BEGIN Data shown

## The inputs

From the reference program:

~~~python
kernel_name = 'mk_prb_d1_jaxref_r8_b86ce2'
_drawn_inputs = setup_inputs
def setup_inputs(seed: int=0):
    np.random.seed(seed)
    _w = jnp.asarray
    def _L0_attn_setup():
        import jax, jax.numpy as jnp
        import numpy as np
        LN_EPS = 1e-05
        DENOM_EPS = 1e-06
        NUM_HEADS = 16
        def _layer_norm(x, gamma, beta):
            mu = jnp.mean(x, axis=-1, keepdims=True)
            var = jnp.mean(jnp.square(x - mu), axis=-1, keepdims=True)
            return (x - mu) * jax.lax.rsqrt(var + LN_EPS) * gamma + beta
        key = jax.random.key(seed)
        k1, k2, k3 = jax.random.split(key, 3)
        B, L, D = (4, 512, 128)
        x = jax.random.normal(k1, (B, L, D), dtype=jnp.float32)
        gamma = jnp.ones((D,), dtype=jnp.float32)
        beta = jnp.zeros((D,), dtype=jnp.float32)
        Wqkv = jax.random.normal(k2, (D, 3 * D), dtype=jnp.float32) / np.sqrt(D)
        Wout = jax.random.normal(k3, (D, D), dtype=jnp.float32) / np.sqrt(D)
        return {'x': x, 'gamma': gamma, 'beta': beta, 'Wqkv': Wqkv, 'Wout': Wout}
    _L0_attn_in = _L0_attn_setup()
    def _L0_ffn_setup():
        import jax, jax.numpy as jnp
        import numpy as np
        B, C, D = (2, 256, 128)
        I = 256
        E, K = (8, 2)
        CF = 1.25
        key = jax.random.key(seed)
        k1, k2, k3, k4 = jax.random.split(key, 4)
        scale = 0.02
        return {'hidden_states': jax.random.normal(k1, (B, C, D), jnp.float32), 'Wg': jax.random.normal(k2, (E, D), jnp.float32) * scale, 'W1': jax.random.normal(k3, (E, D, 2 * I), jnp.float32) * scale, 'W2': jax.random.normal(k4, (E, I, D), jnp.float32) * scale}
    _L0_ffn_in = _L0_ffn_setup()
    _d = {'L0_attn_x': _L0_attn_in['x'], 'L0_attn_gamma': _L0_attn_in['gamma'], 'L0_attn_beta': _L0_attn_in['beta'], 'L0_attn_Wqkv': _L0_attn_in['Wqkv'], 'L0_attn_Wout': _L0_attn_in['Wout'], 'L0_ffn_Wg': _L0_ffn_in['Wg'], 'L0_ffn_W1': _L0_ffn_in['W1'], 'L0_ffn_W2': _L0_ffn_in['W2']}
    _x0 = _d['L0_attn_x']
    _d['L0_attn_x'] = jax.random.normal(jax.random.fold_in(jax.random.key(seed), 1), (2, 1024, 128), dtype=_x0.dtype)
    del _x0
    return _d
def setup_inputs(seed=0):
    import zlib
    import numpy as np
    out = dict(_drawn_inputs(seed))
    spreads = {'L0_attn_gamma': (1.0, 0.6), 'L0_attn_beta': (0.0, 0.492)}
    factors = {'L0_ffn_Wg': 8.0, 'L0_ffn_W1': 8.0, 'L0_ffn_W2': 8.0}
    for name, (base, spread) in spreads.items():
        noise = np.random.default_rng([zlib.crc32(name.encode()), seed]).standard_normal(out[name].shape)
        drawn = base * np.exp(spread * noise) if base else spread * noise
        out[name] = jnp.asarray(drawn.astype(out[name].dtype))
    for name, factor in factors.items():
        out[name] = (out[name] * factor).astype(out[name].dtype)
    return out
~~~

END Data shown

> Work instruction: Copy out every line in the entries above that holds "items".

> Answer to the problem:
    for name, (base, spread) in spreads.items():
    for name, factor in factors.items():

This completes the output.